*What you need to do:*
Print, exactly as they appear in the listing below, the lines from the line with "11. Who increments" to the line with "core 0 I-1633: parked", with both end lines kept.

######

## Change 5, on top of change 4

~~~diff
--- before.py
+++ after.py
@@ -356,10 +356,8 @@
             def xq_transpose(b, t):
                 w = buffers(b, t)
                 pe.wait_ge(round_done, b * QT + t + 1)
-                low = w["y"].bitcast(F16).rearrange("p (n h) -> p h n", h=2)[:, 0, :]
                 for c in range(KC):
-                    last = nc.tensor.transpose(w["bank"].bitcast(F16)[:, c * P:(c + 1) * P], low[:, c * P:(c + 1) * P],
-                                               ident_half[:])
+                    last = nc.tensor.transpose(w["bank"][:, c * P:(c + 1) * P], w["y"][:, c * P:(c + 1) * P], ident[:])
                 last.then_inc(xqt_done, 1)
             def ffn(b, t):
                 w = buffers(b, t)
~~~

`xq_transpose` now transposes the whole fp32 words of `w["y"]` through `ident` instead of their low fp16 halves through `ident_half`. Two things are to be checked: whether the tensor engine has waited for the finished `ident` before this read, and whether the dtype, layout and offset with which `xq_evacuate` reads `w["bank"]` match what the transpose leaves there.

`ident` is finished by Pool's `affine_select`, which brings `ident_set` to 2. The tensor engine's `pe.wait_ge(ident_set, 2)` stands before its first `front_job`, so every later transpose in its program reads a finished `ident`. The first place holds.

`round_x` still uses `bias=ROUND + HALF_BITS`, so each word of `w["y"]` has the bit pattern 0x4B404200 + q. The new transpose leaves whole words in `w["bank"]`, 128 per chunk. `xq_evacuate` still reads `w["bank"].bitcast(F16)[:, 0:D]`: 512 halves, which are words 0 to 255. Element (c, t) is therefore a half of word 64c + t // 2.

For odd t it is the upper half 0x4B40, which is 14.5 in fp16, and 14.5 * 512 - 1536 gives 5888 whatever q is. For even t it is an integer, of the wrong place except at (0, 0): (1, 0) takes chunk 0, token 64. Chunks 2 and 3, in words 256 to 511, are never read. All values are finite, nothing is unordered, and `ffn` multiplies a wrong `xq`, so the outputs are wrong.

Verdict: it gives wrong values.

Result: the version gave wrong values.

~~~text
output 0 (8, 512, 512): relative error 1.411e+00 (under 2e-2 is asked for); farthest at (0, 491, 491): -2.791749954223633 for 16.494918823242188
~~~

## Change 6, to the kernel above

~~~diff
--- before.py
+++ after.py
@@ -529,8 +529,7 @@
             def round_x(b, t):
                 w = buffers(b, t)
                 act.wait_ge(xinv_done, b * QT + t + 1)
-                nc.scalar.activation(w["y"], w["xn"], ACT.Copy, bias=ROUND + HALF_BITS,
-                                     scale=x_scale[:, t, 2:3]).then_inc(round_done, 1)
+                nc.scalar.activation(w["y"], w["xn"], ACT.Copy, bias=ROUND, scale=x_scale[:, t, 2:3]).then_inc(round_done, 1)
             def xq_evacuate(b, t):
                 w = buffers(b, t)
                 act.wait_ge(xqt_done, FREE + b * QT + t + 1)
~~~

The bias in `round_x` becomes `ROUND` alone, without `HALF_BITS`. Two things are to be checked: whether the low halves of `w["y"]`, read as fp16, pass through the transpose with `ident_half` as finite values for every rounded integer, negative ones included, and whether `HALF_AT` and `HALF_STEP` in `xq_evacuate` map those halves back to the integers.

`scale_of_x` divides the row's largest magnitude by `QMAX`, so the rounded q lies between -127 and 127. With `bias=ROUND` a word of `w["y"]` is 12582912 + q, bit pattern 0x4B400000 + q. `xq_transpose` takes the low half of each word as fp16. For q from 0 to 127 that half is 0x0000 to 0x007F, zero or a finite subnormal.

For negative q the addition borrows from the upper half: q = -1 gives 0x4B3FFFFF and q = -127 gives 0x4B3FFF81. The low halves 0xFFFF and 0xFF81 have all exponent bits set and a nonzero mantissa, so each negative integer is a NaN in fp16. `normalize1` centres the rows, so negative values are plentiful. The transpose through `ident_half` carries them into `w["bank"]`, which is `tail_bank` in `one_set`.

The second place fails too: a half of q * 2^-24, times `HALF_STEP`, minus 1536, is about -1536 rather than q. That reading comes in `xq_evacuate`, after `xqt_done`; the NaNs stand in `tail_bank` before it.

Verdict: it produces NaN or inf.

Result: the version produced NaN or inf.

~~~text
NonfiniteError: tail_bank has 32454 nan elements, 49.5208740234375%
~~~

######

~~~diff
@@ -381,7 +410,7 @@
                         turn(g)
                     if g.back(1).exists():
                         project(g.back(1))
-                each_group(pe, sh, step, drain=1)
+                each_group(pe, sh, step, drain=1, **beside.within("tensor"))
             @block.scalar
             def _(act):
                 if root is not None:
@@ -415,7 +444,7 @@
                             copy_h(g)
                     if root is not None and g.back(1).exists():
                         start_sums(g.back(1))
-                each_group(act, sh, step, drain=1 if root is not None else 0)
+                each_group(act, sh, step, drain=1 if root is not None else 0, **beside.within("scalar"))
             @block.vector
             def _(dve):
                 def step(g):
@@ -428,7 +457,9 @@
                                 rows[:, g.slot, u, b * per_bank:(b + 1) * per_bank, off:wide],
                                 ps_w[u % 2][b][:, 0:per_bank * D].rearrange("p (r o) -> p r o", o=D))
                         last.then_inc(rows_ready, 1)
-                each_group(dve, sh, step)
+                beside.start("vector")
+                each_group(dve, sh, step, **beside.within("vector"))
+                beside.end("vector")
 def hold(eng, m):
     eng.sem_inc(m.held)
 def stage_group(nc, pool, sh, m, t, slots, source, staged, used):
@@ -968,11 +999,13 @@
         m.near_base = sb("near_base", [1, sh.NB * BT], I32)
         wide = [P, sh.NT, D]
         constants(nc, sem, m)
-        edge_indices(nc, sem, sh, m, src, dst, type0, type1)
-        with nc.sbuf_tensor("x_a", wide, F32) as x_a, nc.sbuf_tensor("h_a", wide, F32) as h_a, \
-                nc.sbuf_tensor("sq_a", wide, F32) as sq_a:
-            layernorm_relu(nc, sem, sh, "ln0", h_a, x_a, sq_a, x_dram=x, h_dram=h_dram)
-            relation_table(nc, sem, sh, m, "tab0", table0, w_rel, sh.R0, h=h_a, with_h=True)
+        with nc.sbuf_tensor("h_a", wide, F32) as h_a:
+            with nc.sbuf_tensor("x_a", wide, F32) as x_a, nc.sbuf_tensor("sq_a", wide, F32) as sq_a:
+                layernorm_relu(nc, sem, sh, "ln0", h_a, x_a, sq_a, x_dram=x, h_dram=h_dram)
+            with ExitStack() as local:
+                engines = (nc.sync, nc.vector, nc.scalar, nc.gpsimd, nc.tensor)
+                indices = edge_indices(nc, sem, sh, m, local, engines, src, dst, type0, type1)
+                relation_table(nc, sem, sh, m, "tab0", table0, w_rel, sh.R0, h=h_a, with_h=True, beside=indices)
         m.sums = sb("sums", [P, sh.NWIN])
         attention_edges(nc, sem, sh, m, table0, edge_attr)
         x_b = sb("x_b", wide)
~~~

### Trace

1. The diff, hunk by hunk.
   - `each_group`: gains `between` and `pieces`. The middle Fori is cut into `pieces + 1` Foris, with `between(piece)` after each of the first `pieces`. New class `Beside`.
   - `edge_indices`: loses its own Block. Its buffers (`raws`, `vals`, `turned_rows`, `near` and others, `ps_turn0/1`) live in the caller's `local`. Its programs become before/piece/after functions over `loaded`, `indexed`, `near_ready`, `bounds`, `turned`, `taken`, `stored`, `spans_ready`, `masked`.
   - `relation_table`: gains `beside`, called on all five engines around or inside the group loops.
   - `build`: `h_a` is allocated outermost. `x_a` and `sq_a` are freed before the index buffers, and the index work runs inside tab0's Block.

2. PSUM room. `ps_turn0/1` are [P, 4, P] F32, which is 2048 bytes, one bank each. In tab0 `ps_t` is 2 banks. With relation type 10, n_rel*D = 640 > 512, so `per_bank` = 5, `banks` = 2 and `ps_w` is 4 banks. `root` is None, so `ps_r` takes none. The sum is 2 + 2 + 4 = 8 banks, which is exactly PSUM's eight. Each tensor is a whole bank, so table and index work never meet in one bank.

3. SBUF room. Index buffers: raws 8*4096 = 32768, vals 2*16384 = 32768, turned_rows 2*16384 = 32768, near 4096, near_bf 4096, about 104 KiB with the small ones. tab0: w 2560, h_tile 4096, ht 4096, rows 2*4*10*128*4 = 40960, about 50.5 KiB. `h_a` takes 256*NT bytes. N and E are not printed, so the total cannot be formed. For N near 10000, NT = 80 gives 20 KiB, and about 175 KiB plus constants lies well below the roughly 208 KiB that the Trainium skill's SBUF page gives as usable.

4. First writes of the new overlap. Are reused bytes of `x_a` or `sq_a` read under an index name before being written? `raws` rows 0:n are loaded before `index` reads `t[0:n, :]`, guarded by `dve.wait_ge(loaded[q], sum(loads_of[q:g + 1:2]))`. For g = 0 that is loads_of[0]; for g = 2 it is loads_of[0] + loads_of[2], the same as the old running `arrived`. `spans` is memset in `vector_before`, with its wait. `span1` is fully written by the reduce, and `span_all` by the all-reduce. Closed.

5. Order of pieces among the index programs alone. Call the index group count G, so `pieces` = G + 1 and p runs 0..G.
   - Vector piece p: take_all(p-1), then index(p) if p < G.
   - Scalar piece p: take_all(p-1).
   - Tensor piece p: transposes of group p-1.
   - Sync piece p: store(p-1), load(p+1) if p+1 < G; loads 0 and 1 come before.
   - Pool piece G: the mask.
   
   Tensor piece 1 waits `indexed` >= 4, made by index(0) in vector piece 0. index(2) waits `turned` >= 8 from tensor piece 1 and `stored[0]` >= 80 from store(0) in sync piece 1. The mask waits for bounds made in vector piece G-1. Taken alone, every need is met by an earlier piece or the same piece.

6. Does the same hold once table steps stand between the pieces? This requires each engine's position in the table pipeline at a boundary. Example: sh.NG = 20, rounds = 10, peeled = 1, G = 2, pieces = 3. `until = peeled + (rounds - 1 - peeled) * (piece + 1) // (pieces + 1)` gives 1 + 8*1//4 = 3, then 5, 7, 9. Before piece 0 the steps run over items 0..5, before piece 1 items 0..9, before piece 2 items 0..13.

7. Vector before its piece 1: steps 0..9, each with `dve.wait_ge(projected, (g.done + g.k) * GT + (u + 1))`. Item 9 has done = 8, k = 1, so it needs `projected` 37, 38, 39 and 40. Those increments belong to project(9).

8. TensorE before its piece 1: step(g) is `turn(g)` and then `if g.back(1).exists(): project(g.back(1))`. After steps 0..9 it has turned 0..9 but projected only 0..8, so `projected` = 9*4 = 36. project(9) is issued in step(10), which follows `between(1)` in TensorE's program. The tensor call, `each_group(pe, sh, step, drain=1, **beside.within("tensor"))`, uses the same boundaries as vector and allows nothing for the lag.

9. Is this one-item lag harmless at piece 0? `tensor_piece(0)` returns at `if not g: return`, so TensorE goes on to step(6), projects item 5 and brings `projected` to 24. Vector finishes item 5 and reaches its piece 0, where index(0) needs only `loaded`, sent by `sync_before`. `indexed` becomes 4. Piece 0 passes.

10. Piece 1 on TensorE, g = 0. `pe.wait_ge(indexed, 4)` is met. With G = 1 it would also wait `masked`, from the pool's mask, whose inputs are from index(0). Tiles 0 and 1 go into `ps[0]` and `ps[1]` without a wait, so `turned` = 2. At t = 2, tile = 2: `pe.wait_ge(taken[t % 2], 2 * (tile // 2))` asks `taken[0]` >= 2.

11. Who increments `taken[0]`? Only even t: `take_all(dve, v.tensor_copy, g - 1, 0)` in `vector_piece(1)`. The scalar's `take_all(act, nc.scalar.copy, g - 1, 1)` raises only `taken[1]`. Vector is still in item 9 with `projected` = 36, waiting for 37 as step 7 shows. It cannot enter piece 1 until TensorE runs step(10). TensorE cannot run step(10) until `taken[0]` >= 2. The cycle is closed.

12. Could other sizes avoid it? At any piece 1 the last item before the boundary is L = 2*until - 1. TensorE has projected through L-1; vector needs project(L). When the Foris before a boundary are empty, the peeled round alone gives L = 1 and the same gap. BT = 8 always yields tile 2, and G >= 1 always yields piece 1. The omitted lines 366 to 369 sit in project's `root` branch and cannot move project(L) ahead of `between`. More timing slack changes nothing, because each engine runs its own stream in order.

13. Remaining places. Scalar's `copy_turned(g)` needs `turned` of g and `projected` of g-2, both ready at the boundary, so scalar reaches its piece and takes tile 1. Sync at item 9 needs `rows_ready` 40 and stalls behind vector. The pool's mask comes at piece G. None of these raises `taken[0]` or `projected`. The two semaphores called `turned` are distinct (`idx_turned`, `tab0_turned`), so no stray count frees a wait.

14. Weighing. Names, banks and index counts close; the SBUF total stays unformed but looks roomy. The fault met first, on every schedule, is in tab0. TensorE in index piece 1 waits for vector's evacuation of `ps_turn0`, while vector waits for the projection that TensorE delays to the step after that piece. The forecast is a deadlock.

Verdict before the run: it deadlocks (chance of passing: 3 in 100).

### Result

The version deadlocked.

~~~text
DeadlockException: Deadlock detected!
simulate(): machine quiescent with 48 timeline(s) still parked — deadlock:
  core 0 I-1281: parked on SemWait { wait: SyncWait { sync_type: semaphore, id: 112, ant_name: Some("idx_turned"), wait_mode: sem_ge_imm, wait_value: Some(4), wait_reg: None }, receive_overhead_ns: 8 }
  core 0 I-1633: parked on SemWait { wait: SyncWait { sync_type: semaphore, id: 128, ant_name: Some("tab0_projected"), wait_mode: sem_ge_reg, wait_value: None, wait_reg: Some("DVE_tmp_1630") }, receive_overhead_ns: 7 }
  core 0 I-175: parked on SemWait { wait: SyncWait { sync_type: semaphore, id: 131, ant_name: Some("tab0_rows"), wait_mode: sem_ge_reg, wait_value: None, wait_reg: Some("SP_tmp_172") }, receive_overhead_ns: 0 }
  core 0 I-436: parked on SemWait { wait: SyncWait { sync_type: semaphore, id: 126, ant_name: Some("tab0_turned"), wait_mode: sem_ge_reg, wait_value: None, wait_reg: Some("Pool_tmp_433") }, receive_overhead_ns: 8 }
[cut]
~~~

######

*Solution:*
11. Who increments `taken[0]`? Only even t: `take_all(dve, v.tensor_copy, g - 1, 0)` in `vector_piece(1)`. The scalar's `take_all(act, nc.scalar.copy, g - 1, 1)` raises only `taken[1]`. Vector is still in item 9 with `projected` = 36, waiting for 37 as step 7 shows. It cannot enter piece 1 until TensorE runs step(10). TensorE cannot run step(10) until `taken[0]` >= 2. The cycle is closed.

12. Could other sizes avoid it? At any piece 1 the last item before the boundary is L = 2*until - 1. TensorE has projected through L-1; vector needs project(L). When the Foris before a boundary are empty, the peeled round alone gives L = 1 and the same gap. BT = 8 always yields tile 2, and G >= 1 always yields piece 1. The omitted lines 366 to 369 sit in project's `root` branch and cannot move project(L) ahead of `between`. More timing slack changes nothing, because each engine runs its own stream in order.

13. Remaining places. Scalar's `copy_turned(g)` needs `turned` of g and `projected` of g-2, both ready at the boundary, so scalar reaches its piece and takes tile 1. Sync at item 9 needs `rows_ready` 40 and stalls behind vector. The pool's mask comes at piece G. None of these raises `taken[0]` or `projected`. The two semaphores called `turned` are distinct (`idx_turned`, `tab0_turned`), so no stray count frees a wait.

14. Weighing. Names, banks and index counts close; the SBUF total stays unformed but looks roomy. The fault met first, on every schedule, is in tab0. TensorE in index piece 1 waits for vector's evacuation of `ps_turn0`, while vector waits for the projection that TensorE delays to the step after that piece. The forecast is a deadlock.

Verdict before the run: it deadlocks (chance of passing: 3 in 100).

### Result

The version deadlocked.

~~~text
DeadlockException: Deadlock detected!
simulate(): machine quiescent with 48 timeline(s) still parked — deadlock:
  core 0 I-1281: parked on SemWait { wait: SyncWait { sync_type: semaphore, id: 112, ant_name: Some("idx_turned"), wait_mode: sem_ge_imm, wait_value: Some(4), wait_reg: None }, receive_overhead_ns: 8 }
  core 0 I-1633: parked on SemWait { wait: SyncWait { sync_type: semaphore, id: 128, ant_name: Some("tab0_projected"), wait_mode: sem_ge_reg, wait_value: None, wait_reg: Some("DVE_tmp_1630") }, receive_overhead_ns: 7 }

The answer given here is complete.